Dory Wilk chyba nikomu nie muszę przedstawiać. Jest to jedna z lepszych bohaterek w polskiej fantastyce. Drugi tom, czyli #bogowiemusząbyćszaleni , to pełna przygód część z tak samo charyzmatycznymi i temperamentnymi bohaterami, jakich spotykamy w "Złodzieju dusz". Dora mieszka razem z Mironem i Joshuą w Thornie. Wydaje się, że ich spokojowi nie zagraża nic, poza pożądaniem, którego nie mogą zaspokoić.
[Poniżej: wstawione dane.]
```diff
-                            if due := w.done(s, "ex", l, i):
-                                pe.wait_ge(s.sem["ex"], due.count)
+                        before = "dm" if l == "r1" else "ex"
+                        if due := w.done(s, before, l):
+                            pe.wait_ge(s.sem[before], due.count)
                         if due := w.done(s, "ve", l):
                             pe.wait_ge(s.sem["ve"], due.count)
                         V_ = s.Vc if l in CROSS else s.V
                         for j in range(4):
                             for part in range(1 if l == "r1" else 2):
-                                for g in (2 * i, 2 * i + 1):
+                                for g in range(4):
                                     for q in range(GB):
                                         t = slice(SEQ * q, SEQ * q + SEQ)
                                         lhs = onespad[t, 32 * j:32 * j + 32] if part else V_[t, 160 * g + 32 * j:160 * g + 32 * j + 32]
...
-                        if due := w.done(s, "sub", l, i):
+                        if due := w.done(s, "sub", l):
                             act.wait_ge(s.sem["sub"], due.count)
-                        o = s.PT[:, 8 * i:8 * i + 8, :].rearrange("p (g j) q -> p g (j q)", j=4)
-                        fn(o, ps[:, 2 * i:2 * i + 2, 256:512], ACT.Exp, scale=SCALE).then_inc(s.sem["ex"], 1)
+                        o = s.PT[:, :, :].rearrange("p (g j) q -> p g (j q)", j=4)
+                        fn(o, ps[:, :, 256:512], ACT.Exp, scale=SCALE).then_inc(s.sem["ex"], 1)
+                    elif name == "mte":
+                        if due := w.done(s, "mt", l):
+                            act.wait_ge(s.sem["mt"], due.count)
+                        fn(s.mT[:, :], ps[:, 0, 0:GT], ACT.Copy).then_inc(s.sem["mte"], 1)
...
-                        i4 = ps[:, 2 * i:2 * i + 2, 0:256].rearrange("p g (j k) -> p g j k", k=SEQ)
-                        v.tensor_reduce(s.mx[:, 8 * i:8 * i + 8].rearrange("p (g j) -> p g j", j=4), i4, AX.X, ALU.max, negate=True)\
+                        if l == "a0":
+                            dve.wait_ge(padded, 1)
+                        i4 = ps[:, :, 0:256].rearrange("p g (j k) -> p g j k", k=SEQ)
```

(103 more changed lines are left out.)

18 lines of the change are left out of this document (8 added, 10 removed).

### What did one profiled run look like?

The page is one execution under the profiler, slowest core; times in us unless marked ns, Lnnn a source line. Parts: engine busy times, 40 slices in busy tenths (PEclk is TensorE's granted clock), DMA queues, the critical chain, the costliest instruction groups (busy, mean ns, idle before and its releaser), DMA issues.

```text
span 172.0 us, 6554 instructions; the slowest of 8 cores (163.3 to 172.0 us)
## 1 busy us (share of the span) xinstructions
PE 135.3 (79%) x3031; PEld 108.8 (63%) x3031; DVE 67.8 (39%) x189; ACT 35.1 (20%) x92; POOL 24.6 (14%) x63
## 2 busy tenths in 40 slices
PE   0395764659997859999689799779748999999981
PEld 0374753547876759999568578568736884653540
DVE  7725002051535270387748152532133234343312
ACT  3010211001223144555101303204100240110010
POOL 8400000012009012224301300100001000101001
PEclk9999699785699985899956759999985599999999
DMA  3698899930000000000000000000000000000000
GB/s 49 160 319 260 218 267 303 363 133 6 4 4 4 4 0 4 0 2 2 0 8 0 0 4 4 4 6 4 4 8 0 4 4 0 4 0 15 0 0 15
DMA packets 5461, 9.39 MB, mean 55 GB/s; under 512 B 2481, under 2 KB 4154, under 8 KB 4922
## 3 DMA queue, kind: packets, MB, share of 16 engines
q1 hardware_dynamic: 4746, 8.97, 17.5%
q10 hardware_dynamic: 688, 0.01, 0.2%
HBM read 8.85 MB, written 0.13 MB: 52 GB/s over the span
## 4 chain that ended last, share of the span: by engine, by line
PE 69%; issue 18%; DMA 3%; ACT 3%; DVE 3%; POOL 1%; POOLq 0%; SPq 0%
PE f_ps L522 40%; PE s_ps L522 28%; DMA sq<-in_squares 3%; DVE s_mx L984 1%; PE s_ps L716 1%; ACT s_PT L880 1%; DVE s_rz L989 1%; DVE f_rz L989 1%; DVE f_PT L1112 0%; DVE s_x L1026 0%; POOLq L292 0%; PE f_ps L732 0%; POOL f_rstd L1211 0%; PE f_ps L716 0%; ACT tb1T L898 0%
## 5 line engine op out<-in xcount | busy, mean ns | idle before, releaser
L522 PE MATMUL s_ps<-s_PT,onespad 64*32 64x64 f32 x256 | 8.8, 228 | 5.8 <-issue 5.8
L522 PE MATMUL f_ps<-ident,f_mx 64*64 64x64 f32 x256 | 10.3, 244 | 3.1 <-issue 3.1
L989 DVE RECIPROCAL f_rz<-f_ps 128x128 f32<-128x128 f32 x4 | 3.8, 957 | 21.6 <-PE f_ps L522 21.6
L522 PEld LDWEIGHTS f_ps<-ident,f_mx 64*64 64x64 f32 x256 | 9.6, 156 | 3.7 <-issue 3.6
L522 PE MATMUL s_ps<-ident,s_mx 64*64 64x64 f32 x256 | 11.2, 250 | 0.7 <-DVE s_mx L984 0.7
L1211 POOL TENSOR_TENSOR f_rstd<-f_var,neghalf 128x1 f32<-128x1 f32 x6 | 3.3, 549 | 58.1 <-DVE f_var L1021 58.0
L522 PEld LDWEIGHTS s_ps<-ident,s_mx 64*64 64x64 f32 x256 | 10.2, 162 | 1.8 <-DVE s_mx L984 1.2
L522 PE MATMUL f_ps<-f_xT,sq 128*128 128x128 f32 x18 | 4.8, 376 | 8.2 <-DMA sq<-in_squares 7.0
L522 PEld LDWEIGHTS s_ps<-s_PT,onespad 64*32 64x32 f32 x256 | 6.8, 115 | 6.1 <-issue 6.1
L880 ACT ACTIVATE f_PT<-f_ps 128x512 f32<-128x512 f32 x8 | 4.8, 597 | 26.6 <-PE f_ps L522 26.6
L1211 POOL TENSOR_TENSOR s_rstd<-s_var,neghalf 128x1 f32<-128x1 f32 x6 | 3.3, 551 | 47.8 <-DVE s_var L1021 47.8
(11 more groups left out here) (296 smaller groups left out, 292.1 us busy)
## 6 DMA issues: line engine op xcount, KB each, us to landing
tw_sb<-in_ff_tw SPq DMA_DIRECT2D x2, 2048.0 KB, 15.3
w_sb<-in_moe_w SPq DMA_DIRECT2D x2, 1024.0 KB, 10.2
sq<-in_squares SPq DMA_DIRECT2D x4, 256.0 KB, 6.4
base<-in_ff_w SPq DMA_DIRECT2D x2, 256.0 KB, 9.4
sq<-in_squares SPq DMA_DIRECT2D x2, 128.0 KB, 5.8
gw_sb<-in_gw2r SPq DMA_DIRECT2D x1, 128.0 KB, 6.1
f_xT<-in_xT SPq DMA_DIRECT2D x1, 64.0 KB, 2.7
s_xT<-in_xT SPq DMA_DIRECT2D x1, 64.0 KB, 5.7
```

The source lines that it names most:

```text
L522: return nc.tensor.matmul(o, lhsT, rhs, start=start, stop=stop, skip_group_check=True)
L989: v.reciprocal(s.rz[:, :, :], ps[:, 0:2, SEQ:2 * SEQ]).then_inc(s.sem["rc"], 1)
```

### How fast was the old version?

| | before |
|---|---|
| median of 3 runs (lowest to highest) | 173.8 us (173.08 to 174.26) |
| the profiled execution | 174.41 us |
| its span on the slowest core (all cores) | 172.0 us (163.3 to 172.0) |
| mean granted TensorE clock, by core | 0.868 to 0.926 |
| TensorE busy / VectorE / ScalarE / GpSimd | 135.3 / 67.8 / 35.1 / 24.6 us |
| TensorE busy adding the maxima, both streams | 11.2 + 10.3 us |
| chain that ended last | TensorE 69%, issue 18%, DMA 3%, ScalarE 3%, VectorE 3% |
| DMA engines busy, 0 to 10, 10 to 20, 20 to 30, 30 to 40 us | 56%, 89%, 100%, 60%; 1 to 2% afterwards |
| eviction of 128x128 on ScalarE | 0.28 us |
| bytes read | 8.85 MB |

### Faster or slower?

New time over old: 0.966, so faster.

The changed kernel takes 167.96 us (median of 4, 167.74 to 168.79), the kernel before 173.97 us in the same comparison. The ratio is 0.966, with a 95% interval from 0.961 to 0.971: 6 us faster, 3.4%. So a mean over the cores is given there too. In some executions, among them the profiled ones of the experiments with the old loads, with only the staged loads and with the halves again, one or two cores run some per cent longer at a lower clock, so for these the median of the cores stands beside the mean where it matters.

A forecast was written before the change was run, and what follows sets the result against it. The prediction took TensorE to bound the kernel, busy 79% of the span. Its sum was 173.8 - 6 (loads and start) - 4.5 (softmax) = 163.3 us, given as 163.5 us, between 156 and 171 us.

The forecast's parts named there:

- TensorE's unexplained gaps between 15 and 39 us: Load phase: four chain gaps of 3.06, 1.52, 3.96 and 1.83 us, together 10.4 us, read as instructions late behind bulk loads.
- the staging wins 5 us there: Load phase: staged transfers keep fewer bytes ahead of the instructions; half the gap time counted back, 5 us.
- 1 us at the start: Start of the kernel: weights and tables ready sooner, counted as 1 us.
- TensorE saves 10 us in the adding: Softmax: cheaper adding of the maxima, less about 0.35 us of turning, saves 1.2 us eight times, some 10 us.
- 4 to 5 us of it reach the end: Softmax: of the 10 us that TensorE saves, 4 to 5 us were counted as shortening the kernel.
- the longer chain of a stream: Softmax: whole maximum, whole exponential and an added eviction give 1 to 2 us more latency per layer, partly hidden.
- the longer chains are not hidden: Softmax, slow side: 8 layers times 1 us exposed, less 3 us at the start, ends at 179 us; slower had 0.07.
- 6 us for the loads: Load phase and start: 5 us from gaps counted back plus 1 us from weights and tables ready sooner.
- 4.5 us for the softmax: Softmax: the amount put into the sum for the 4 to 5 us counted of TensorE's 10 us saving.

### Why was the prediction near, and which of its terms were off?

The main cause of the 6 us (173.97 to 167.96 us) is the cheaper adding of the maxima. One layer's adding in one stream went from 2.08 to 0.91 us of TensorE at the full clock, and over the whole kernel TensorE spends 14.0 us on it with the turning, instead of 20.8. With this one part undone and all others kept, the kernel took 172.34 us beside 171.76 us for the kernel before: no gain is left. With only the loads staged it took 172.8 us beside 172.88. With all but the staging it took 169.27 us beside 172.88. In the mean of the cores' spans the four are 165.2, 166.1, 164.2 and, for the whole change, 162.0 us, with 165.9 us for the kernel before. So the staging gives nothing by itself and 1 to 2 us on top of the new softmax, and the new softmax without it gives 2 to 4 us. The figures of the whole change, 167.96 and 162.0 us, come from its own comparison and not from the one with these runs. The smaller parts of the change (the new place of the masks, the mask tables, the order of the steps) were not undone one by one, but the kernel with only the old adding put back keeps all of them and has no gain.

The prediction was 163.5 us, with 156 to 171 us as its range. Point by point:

Druga część przygód Dory Wilk jest pełna akcji, ale i miłosnych rozterek. Dora musi zmierzyć się kolejny raz z wampirami, wilkołakami, ale to nie wszystko. Ogólnie powieść czyta się bardzo dobrze, wartka akcja w tym pomaga, dużo się dzieje, a to lubię. Trochę denerwowało mnie, kiedy co chwilę czytałam, jak Dora w myślach tłumaczy sobie relacje między nią a diabłem i aniołem. Czytać to po tysiąckroć to trochę za dużo dla mnie. Ta część historii Dory dużo zmienia w jej życiu, dzieją się rzeczy, jakie mi się nie śniły. Powieść godna polecenia, dobra rodzima fantastyka na wysokim poziomie! Za niedługo na pewno sięgnę po kolejną część!
Drżyjcie Bogowie. Niech zabrzmi Highway to hell!
Jak wiele może się wydarzyć w ciągu roku?
Dora Wilk jak magnes przyciąga kłopoty, wariatów i męskie spojrzenia. Łamie regulaminy, szuka przyjaźni w dziwnych miejscach, a od losu dostaje przeciwników wyłącznie potężnego kalibru.
Policjantka to nie zawód, ale stan umysłu… a że po drugiej stronie Bramy rzadko można złoczyńcę zakuć w kajdanki i odpro...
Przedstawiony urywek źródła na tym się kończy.